Start of Block

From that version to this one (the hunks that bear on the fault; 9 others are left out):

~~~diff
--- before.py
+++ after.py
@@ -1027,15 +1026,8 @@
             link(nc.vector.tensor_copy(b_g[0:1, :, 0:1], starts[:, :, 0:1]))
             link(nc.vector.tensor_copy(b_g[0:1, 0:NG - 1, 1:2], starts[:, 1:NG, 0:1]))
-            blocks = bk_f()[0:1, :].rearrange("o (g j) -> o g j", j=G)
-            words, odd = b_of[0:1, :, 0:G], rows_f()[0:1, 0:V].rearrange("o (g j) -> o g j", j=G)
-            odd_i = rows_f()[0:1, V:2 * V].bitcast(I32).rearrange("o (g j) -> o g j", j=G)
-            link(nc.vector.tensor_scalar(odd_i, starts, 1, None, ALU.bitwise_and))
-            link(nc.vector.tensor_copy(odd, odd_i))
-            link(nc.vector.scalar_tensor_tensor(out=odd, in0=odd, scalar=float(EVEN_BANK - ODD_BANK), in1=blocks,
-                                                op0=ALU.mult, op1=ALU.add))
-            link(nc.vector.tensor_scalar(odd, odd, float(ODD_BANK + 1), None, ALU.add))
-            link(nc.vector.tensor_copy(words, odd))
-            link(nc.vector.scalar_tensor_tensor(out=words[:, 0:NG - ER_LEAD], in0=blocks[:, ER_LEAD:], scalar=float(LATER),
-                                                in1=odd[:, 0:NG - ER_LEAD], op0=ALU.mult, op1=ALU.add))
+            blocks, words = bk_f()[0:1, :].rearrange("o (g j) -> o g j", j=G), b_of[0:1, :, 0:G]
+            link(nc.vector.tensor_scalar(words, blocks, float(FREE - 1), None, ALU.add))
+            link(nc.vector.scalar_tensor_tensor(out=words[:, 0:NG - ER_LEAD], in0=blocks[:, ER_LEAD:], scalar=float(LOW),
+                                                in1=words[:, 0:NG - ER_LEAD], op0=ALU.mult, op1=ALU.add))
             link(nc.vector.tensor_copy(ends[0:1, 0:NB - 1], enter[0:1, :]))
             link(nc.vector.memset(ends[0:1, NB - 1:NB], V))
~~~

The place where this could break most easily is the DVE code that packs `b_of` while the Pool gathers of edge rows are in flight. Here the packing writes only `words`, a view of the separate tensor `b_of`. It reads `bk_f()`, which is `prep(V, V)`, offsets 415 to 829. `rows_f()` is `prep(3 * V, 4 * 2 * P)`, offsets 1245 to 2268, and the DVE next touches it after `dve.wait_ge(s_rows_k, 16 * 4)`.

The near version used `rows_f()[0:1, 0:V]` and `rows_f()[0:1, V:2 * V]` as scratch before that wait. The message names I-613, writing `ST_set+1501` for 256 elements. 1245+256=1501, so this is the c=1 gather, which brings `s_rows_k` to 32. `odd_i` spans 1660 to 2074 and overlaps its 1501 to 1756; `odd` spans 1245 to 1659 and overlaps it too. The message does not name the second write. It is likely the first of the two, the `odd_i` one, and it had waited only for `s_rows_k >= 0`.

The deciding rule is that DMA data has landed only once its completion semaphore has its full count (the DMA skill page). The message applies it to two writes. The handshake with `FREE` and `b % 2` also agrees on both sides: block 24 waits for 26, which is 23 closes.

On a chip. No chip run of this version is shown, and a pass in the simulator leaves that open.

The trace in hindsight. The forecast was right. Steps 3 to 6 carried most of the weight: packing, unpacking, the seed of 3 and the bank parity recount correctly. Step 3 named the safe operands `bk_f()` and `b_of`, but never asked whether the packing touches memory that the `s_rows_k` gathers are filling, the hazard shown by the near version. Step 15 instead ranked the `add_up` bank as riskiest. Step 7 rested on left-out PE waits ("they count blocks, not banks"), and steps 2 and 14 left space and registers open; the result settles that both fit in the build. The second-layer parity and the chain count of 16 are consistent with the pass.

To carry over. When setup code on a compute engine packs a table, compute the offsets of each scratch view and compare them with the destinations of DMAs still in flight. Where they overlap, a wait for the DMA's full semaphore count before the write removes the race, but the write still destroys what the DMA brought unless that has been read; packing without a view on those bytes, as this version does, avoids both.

End of Block

- [Exercise brief]
Quote each line above in full, word for word.

- [Answer space]
From that version to this one (the hunks that bear on the fault; 9 others are left out):

~~~diff
--- before.py
+++ after.py
@@ -1027,15 +1026,8 @@
             link(nc.vector.tensor_copy(b_g[0:1, :, 0:1], starts[:, :, 0:1]))
             link(nc.vector.tensor_copy(b_g[0:1, 0:NG - 1, 1:2], starts[:, 1:NG, 0:1]))
-            blocks = bk_f()[0:1, :].rearrange("o (g j) -> o g j", j=G)
-            words, odd = b_of[0:1, :, 0:G], rows_f()[0:1, 0:V].rearrange("o (g j) -> o g j", j=G)
-            odd_i = rows_f()[0:1, V:2 * V].bitcast(I32).rearrange("o (g j) -> o g j", j=G)
-            link(nc.vector.tensor_scalar(odd_i, starts, 1, None, ALU.bitwise_and))
-            link(nc.vector.tensor_copy(odd, odd_i))
-            link(nc.vector.scalar_tensor_tensor(out=odd, in0=odd, scalar=float(EVEN_BANK - ODD_BANK), in1=blocks,
-                                                op0=ALU.mult, op1=ALU.add))
-            link(nc.vector.tensor_scalar(odd, odd, float(ODD_BANK + 1), None, ALU.add))
-            link(nc.vector.tensor_copy(words, odd))
-            link(nc.vector.scalar_tensor_tensor(out=words[:, 0:NG - ER_LEAD], in0=blocks[:, ER_LEAD:], scalar=float(LATER),
-                                                in1=odd[:, 0:NG - ER_LEAD], op0=ALU.mult, op1=ALU.add))
+            blocks, words = bk_f()[0:1, :].rearrange("o (g j) -> o g j", j=G), b_of[0:1, :, 0:G]
+            link(nc.vector.tensor_scalar(words, blocks, float(FREE - 1), None, ALU.add))
+            link(nc.vector.scalar_tensor_tensor(out=words[:, 0:NG - ER_LEAD], in0=blocks[:, ER_LEAD:], scalar=float(LOW),
+                                                in1=words[:, 0:NG - ER_LEAD], op0=ALU.mult, op1=ALU.add))
             link(nc.vector.tensor_copy(ends[0:1, 0:NB - 1], enter[0:1, :]))
             link(nc.vector.memset(ends[0:1, NB - 1:NB], V))
~~~

The place where this could break most easily is the DVE code that packs `b_of` while the Pool gathers of edge rows are in flight. Here the packing writes only `words`, a view of the separate tensor `b_of`. It reads `bk_f()`, which is `prep(V, V)`, offsets 415 to 829. `rows_f()` is `prep(3 * V, 4 * 2 * P)`, offsets 1245 to 2268, and the DVE next touches it after `dve.wait_ge(s_rows_k, 16 * 4)`.

The near version used `rows_f()[0:1, 0:V]` and `rows_f()[0:1, V:2 * V]` as scratch before that wait. The message names I-613, writing `ST_set+1501` for 256 elements. 1245+256=1501, so this is the c=1 gather, which brings `s_rows_k` to 32. `odd_i` spans 1660 to 2074 and overlaps its 1501 to 1756; `odd` spans 1245 to 1659 and overlaps it too. The message does not name the second write. It is likely the first of the two, the `odd_i` one, and it had waited only for `s_rows_k >= 0`.

The deciding rule is that DMA data has landed only once its completion semaphore has its full count (the DMA skill page). The message applies it to two writes. The handshake with `FREE` and `b % 2` also agrees on both sides: block 24 waits for 26, which is 23 closes.

On a chip. No chip run of this version is shown, and a pass in the simulator leaves that open.

The trace in hindsight. The forecast was right. Steps 3 to 6 carried most of the weight: packing, unpacking, the seed of 3 and the bank parity recount correctly. Step 3 named the safe operands `bk_f()` and `b_of`, but never asked whether the packing touches memory that the `s_rows_k` gathers are filling, the hazard shown by the near version. Step 15 instead ranked the `add_up` bank as riskiest. Step 7 rested on left-out PE waits ("they count blocks, not banks"), and steps 2 and 14 left space and registers open; the result settles that both fit in the build. The second-layer parity and the chain count of 16 are consistent with the pass.

To carry over. When setup code on a compute engine packs a table, compute the offsets of each scratch view and compare them with the destinations of DMAs still in flight. Where they overlap, a wait for the DMA's full semaphore count before the write removes the race, but the write still destroys what the DMA brought unless that has been read; packing without a view on those bytes, as this version does, avoids both.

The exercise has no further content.